Task data:

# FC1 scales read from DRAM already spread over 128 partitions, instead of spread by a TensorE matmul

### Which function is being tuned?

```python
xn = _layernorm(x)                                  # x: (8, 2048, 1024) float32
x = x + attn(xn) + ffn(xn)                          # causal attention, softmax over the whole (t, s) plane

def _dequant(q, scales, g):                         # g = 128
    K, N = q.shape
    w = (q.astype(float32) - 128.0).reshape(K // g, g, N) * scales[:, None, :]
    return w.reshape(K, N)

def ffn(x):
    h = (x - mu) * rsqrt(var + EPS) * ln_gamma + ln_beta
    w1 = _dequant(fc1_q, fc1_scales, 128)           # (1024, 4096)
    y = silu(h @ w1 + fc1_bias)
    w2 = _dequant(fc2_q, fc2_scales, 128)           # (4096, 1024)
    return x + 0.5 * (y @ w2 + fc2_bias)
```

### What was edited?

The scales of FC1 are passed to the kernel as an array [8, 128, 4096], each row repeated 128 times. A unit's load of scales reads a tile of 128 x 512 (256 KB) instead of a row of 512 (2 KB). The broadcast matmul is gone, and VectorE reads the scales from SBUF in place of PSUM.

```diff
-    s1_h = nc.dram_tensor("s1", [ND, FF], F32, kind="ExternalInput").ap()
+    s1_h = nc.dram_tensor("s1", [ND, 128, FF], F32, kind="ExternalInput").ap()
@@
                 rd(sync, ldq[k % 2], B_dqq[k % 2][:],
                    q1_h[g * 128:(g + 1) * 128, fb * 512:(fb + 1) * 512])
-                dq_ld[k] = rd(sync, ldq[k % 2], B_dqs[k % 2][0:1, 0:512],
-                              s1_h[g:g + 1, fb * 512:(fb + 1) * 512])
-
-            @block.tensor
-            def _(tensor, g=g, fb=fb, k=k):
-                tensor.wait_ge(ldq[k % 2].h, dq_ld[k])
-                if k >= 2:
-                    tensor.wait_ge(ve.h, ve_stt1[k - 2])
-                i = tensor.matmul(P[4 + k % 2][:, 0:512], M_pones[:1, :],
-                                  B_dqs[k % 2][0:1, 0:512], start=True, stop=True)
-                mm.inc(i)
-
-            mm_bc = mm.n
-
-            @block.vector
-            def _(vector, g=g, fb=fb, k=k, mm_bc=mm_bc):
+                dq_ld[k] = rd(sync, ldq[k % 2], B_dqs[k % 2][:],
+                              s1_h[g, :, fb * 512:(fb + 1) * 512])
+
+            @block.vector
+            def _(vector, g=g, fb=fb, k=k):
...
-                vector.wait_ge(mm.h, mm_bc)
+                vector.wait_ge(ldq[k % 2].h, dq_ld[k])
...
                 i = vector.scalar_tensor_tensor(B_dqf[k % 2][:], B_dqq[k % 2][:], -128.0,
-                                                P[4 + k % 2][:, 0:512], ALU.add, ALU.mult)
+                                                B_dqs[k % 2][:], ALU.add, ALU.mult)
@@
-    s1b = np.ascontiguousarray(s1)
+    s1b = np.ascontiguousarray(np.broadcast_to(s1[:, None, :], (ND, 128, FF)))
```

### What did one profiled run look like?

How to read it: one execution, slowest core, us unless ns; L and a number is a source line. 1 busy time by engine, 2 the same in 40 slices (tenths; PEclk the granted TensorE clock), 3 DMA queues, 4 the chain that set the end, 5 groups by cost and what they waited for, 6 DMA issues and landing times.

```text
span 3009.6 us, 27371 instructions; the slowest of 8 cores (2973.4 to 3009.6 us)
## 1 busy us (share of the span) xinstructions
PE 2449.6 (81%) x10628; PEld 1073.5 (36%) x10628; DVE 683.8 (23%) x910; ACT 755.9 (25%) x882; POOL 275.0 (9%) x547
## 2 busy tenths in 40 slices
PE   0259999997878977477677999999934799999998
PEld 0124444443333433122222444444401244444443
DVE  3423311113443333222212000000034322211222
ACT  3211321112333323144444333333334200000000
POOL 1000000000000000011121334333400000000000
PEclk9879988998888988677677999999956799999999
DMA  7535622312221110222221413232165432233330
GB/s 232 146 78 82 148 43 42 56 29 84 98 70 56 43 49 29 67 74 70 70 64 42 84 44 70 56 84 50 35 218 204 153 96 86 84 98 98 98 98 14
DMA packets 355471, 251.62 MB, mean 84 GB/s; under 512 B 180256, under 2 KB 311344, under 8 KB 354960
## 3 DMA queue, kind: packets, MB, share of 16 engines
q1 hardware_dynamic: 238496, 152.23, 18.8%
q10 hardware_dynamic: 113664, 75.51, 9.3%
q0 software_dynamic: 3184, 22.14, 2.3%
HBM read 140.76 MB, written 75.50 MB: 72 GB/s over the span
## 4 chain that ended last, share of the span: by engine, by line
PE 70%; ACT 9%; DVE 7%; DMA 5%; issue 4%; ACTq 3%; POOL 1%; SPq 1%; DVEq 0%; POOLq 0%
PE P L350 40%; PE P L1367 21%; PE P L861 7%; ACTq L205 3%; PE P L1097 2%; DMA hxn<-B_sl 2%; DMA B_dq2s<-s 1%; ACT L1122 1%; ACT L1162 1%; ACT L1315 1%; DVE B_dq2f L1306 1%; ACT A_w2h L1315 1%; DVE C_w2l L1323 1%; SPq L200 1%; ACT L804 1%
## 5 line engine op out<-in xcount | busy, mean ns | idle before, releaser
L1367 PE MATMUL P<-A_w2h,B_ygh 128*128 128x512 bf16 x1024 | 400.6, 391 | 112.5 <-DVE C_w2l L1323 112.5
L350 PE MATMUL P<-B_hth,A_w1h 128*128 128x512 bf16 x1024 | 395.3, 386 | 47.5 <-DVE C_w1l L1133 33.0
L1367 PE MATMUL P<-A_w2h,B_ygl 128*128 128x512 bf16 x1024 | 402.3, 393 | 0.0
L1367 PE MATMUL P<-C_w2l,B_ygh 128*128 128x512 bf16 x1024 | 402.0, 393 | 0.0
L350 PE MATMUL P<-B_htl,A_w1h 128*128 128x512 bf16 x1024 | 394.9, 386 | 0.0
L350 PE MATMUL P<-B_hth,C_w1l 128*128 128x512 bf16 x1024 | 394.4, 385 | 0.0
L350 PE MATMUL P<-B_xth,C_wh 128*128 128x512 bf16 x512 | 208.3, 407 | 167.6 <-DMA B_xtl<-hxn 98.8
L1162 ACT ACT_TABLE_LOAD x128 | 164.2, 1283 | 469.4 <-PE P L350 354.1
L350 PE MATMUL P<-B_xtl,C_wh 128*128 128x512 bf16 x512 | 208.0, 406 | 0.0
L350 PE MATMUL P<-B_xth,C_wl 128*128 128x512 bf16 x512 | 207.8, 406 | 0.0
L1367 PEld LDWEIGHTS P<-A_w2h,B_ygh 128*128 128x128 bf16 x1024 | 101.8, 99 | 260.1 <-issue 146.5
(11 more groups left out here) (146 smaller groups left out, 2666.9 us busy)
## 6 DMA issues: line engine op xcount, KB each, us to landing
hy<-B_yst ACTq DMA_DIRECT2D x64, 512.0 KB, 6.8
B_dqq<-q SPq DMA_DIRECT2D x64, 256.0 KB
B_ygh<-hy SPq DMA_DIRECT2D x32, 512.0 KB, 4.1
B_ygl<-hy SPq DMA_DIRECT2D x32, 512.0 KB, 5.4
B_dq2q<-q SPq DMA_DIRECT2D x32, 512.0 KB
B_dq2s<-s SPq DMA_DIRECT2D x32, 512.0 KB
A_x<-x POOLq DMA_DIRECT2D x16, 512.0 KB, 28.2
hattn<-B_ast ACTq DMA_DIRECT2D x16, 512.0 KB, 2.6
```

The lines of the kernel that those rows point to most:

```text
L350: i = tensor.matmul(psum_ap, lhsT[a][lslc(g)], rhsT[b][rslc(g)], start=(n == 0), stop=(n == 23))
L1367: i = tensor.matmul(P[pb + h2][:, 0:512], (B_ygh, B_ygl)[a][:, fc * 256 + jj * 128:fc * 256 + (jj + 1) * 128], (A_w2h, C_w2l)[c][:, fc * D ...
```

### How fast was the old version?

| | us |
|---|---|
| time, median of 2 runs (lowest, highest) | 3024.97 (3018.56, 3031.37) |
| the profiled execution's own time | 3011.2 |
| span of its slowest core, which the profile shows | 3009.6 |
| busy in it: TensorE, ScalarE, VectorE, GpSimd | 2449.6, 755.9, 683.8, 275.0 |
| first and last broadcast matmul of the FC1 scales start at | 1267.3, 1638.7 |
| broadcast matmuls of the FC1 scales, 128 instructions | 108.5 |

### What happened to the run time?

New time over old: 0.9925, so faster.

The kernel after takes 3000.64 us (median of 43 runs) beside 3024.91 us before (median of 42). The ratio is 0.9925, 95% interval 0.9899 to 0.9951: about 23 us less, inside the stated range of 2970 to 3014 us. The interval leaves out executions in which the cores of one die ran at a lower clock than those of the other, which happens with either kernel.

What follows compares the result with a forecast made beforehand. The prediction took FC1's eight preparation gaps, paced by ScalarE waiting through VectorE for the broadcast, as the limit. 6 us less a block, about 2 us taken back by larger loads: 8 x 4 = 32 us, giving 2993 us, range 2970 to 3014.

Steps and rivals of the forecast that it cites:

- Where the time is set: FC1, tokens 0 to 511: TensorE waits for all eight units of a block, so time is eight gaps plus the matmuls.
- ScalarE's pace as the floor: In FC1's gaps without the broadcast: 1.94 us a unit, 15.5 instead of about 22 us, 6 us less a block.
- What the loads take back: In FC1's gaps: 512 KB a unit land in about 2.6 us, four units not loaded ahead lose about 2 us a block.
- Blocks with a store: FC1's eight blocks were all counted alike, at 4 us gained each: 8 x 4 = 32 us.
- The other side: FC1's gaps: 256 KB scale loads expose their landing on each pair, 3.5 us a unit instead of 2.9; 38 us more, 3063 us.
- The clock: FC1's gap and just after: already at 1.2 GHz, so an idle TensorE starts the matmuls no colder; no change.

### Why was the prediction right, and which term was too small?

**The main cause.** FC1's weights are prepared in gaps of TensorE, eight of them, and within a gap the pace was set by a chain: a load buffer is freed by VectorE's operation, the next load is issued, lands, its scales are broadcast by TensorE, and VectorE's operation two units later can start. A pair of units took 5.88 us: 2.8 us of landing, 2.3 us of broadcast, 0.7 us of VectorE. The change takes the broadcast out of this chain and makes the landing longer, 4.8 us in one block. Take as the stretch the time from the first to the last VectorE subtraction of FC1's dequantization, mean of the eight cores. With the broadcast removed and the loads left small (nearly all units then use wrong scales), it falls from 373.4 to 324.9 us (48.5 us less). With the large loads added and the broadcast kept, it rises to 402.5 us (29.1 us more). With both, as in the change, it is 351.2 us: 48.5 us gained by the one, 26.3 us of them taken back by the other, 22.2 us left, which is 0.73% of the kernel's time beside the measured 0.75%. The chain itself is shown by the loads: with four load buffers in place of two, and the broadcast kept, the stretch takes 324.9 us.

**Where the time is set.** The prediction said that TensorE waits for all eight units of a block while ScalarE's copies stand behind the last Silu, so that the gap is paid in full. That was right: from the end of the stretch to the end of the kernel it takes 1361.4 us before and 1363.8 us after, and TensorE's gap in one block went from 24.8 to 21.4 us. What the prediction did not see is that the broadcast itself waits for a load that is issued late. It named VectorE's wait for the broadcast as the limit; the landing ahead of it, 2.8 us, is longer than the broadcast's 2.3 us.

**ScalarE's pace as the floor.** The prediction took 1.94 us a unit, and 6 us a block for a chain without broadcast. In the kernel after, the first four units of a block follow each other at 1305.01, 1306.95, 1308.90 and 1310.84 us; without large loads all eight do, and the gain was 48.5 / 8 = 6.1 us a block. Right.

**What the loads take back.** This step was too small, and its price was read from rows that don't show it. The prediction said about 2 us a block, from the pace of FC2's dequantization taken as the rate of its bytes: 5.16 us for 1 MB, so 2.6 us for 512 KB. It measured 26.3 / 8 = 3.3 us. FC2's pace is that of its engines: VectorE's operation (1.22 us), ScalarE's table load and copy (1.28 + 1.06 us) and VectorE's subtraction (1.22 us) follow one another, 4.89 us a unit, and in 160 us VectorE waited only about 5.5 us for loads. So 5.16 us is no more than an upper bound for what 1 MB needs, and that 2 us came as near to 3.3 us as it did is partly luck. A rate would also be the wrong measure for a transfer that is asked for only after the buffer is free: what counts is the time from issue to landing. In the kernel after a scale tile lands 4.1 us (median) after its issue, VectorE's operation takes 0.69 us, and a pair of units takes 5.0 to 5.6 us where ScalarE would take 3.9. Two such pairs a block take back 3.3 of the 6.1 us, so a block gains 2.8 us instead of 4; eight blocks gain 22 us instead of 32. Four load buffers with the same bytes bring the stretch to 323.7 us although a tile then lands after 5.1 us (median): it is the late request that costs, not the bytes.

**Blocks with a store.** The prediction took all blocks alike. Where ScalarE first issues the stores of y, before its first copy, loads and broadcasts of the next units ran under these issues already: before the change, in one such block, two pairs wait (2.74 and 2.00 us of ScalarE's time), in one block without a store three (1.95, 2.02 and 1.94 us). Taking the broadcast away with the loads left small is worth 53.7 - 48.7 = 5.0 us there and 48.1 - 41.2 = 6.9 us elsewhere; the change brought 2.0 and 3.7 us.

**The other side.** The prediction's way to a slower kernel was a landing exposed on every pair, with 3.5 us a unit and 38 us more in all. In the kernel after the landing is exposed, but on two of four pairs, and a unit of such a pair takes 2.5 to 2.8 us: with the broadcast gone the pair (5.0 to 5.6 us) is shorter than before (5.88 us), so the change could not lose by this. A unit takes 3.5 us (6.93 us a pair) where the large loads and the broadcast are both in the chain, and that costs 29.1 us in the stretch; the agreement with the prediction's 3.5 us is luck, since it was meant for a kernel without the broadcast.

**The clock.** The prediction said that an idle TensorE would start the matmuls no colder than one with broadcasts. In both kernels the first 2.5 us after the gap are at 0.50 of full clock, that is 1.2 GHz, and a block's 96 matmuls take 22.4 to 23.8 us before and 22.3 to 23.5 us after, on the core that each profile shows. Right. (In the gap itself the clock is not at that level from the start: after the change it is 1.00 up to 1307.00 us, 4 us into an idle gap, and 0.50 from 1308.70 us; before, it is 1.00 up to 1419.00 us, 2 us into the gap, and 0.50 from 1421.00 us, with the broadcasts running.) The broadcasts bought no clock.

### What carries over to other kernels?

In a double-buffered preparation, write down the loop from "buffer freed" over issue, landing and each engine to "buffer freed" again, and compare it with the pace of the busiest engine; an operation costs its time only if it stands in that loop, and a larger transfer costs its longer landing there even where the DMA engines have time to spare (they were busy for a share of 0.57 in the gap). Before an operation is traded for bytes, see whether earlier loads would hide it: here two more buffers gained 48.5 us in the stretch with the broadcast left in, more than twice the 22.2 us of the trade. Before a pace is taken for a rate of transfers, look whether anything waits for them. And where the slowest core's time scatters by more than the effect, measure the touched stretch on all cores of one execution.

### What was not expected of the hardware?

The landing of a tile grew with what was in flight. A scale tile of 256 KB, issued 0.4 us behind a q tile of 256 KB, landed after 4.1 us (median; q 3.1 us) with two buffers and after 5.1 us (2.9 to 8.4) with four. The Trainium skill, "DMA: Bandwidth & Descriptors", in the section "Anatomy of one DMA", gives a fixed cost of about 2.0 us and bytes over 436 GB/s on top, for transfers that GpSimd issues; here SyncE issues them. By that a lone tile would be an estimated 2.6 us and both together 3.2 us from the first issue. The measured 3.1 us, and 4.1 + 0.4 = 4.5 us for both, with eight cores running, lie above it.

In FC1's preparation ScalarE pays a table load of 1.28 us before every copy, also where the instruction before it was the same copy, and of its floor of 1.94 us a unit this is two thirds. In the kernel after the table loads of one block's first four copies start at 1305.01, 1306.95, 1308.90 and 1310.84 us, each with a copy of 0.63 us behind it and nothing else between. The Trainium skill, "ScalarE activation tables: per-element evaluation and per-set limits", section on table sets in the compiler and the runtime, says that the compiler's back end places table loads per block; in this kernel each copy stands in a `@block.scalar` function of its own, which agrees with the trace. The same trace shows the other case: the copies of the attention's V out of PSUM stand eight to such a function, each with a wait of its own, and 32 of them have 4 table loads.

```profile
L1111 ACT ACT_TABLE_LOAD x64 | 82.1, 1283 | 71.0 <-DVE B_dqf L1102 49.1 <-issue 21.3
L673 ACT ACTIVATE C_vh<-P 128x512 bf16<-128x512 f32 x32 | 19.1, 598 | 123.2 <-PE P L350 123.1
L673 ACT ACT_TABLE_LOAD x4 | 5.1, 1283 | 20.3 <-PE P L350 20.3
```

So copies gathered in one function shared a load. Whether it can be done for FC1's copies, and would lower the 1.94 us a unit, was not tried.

What to produce:
Among the records above, a stretch begins at the line containing "shows | 3009.6 |" and ends at the line containing "The kernel after takes". Restate that stretch word for word, and nothing else.

Answer for the task:
| span of its slowest core, which the profile shows | 3009.6 |
| busy in it: TensorE, ScalarE, VectorE, GpSimd | 2449.6, 755.9, 683.8, 275.0 |
| first and last broadcast matmul of the FC1 scales start at | 1267.3, 1638.7 |
| broadcast matmuls of the FC1 scales, 128 instructions | 108.5 |

### What happened to the run time?

New time over old: 0.9925, so faster.

The kernel after takes 3000.64 us (median of 43 runs) beside 3024.91 us before (median of 42). The ratio is 0.9925, 95% interval 0.9899 to 0.9951: about 23 us less, inside the stated range of 2970 to 3014 us. The interval leaves out executions in which the cores of one die ran at a lower clock than those of the other, which happens with either kernel.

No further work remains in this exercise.